The Mi-28 is a new-generation attack helicopter that functions as an air-to-air and air-to-ground partner for the Mi-24 Hind and Ka-50 "Black Shark". The main rotor has five blades and is mounted above the body midsection. Short, wide, tapered, weapon-carrying wings are mounted to the rear of the body midsection. Two 2,200 hp Klimov VK-2500PS turboshaft engines, each producing 2,200 HP, are mounted alongside the top of the fuselage in pods with downturned, infrared-suppressed exhausts. The fuselage is slender and tapers to the tail boom and nose. It features tandem, stepped-up cockpits, a cannon mounted beneath the belly, and a non-retractable tricycle tail-wheel type landing gear. Due to the energy-absorbing landing gear and seats the crew can survive a vertical fall of up to 12 m/s. The Mi-28 has a fully armoured cabin, including the windshield, which withstands 7.62 and 12.7 mm armor piercing bullets and 20 mm shell fragments.

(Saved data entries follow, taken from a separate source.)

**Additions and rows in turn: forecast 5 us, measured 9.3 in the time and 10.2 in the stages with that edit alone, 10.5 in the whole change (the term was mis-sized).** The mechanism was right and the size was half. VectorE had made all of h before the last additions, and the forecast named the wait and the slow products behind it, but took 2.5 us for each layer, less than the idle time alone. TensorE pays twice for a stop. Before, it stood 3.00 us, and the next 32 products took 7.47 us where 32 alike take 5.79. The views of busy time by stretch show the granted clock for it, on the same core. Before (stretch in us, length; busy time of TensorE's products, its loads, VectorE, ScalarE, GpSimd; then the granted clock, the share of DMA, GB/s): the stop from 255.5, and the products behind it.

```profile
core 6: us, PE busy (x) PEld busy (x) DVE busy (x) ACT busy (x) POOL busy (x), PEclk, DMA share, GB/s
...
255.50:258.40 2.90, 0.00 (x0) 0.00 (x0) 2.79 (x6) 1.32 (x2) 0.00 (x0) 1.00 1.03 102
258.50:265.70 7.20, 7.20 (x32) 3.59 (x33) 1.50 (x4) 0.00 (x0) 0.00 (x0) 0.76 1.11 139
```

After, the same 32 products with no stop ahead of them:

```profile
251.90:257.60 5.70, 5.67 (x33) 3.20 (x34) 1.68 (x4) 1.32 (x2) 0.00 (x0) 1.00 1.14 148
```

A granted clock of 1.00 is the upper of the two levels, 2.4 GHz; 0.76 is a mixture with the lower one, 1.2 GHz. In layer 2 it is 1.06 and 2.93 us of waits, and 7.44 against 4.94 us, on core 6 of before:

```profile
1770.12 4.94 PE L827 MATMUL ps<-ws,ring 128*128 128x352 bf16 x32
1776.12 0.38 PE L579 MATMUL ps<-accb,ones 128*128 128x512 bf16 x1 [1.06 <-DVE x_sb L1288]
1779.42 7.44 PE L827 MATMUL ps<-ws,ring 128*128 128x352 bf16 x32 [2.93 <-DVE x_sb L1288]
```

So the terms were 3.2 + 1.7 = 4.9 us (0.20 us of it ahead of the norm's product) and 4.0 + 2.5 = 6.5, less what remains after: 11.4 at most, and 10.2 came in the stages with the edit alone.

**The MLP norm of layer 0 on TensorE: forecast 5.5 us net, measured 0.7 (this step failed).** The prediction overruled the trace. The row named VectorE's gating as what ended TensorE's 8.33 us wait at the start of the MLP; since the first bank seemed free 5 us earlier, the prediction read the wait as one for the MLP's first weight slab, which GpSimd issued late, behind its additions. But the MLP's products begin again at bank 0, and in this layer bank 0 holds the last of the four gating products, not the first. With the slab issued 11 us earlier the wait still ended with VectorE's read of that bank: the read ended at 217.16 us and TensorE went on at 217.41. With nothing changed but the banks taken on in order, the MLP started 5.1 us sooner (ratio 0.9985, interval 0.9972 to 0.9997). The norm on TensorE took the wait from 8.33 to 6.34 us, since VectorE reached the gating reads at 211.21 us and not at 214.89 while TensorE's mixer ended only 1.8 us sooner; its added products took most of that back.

The main rotor head has elastomeric bearings and the main rotor blades are made from composite materials. The tail rotor is designed on a biplane configuration, with independently controlled blades in a non-orthogonal, X-shaped configuration with angles of 35° and 145°. Mi-28N aircraft are equipped with a new design of all-plastic composite rotor blades which can sustain repeated hits from 30 mm rounds. The cockpit is equipped with two heavily armored cockpits, a windshield able to withstand 12.7–14.5 mm caliber bullets, in-nose electronics, and reduced noise characteristics.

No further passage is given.